Here is what I did for the River calculation:
Consider A23xy board.
Case 1: xy are not A,2,3,4
C(4,1)*C(4,1)*C(4,1)*C(52-4*4,2) = 40320
Case 2: x is A,2,3, y is not A,2,3,4
C(3,1)*C(4,2)*C(4,1)*C(4,1)*C(52-4*4,1) = 10368
Case 3: x is A,2,3, y is A,2,3 but x<>y
C(3,2)*C(4,2)*C(4,2)*C(4,1) = 432
Case 4: x is A,2,3, y is A,2,3 and x=y
C(3,1)*C(4,3)*C(4,1)*C(4,1) = 192
Total = 51,312
Now consider 234xy thru JQKxy (there are 10 of these) [for exposition, I will use 234xy]
Case 1: xy are not A,2,3,4,5
C(4,1)*C(4,1)*C(4,1)*C(52-5*4,2) = 31744
Case 2: x is 2,3,4, y is not A,2,3,4,5
C(3,1)*C(4,2)*C(4,1)*C(4,1)*C(52-5*4,1) = 9216
Case 3: x is 2,3,4, y is 2,3,4 but x<>y
C(3,2)*C(4,2)*C(4,2)*C(4,1) = 432
Case 4: x is 2,3,4, y is 2,3,4 and x=y
C(3,1)*C(4,3)*C(4,1)*C(4,1) = 192
Total = 41584
Consider QKAxy (same as A23xy)
Total = 51312
But note that AKQ32 would be double-counted as both A23 and AKQ.

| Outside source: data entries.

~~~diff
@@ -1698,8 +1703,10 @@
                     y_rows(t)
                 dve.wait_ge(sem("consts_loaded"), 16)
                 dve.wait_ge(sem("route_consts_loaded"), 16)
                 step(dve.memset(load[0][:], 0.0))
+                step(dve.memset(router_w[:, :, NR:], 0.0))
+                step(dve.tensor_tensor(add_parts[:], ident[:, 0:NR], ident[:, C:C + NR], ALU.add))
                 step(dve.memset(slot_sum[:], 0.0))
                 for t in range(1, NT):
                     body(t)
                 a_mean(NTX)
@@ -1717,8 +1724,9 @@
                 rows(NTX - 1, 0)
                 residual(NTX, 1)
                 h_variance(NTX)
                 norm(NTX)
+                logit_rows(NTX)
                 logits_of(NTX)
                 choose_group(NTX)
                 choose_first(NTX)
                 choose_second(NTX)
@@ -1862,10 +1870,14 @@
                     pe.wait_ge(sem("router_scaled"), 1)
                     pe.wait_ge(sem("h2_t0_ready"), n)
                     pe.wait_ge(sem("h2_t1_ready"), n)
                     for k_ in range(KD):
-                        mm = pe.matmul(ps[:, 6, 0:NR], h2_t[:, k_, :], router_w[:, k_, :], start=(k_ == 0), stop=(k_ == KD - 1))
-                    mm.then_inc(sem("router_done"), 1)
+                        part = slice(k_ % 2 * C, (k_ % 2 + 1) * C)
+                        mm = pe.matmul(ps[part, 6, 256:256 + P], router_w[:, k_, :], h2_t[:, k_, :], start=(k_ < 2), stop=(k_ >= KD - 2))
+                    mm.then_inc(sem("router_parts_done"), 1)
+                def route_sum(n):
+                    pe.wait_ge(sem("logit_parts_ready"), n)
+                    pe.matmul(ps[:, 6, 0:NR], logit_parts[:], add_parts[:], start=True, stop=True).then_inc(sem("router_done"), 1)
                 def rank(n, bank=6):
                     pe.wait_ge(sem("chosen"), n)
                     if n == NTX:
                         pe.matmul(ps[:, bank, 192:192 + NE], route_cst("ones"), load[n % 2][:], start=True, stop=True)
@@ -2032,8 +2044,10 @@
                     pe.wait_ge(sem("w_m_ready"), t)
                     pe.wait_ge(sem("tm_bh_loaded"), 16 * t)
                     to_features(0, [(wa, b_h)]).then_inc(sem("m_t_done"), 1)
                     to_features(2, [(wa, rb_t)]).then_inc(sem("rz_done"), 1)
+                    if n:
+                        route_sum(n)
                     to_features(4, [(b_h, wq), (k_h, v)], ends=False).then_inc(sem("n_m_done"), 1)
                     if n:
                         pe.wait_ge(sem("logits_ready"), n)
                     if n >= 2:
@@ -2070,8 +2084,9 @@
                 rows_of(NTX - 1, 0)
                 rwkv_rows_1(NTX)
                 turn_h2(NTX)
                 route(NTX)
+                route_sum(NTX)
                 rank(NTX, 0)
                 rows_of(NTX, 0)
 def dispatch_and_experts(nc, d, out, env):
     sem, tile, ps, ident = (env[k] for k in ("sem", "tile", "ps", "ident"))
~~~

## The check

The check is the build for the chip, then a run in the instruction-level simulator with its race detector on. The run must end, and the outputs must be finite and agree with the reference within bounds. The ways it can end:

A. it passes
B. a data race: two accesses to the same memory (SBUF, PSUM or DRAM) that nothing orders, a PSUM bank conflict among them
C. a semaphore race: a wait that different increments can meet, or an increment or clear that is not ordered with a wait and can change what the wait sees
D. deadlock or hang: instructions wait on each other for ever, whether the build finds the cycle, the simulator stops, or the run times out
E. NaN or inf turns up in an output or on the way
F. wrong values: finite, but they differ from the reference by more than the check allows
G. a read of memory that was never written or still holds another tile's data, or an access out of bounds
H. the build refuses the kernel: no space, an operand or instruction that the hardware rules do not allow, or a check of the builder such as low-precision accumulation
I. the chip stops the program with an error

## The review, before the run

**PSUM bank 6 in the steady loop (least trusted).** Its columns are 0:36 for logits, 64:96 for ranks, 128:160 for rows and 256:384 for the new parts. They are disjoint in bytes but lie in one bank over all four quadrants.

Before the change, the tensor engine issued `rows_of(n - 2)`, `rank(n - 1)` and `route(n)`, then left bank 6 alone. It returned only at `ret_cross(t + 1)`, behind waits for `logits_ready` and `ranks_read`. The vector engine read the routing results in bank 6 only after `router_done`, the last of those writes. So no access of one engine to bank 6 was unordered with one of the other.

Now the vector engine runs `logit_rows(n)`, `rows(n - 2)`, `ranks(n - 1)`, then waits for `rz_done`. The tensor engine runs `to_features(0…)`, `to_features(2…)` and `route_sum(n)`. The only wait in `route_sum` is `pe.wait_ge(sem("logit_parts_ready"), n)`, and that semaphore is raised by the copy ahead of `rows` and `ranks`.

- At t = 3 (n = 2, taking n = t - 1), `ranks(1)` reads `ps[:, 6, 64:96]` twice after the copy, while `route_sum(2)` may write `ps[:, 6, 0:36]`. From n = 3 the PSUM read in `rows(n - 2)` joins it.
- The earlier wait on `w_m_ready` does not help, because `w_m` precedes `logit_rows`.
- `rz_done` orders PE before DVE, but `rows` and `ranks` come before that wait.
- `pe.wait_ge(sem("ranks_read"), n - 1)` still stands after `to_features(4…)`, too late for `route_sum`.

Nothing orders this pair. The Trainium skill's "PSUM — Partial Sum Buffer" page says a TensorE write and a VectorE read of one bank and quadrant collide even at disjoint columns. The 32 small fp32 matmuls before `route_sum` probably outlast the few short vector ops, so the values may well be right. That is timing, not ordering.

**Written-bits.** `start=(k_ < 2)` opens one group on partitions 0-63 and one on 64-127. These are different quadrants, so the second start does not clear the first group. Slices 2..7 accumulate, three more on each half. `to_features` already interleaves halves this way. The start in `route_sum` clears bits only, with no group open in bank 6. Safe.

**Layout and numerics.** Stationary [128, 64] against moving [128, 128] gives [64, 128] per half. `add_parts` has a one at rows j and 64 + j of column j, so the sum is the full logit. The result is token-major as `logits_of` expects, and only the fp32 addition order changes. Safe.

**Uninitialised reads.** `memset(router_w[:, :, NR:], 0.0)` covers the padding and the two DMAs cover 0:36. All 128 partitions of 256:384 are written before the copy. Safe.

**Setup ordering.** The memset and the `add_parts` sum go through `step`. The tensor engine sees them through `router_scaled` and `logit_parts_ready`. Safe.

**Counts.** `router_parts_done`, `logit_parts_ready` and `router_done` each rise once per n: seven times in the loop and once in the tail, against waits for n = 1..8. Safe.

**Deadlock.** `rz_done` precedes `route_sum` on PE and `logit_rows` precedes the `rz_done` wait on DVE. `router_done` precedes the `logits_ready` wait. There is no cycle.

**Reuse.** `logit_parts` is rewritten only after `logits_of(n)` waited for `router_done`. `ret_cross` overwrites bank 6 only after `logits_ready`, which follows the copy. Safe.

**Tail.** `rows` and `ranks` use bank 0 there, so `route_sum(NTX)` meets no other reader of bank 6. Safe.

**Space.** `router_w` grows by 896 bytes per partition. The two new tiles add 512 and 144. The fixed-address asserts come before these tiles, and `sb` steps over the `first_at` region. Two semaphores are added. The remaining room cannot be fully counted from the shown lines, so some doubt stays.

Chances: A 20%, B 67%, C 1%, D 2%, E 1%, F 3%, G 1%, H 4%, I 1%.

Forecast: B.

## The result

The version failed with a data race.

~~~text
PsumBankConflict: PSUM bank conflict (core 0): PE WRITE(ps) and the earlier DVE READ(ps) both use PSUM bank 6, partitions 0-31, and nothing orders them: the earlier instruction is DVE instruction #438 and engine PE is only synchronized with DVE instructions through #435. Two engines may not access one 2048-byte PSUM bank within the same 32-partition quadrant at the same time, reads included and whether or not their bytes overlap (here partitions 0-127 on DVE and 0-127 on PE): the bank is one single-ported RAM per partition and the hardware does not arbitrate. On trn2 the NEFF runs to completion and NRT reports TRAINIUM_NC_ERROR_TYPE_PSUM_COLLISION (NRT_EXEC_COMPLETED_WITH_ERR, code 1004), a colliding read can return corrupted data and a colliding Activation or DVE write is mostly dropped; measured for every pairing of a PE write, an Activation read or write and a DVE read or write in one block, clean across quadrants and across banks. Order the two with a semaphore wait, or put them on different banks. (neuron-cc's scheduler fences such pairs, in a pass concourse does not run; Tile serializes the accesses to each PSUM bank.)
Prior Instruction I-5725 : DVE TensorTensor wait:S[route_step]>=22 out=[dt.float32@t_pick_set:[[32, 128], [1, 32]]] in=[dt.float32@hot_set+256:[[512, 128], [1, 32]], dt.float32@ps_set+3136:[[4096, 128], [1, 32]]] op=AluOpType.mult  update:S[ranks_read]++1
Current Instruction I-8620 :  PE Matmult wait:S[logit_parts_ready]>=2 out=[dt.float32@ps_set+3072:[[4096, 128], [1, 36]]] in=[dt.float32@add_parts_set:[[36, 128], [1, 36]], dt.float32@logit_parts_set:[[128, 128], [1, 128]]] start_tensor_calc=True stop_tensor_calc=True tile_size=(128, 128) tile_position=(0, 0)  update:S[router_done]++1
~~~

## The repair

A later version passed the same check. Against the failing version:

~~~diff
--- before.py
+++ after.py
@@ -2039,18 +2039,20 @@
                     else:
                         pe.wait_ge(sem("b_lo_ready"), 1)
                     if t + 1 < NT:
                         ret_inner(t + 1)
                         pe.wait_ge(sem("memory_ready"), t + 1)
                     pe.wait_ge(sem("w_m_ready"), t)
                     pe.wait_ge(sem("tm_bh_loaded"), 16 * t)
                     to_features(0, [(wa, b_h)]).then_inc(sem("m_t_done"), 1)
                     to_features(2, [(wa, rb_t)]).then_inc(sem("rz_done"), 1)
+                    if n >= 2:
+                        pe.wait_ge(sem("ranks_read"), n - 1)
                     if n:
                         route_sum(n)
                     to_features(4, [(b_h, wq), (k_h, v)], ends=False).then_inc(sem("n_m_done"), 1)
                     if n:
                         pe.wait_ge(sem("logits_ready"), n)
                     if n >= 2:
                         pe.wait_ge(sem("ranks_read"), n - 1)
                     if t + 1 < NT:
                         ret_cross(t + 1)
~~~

So we have to subtract out 4^5 = 1024.
So Grand Total = 2*51312 + 10*41584 - 1024 = 517440
Prob = 517440/2598960 = 0.199095023 (which is what Wiki gives)
Edit: I just ran through a program that deals out every possible board and got the same answers I derived via combinatorics above, so I "know" they are correct.
Feel free to show how you got different answers.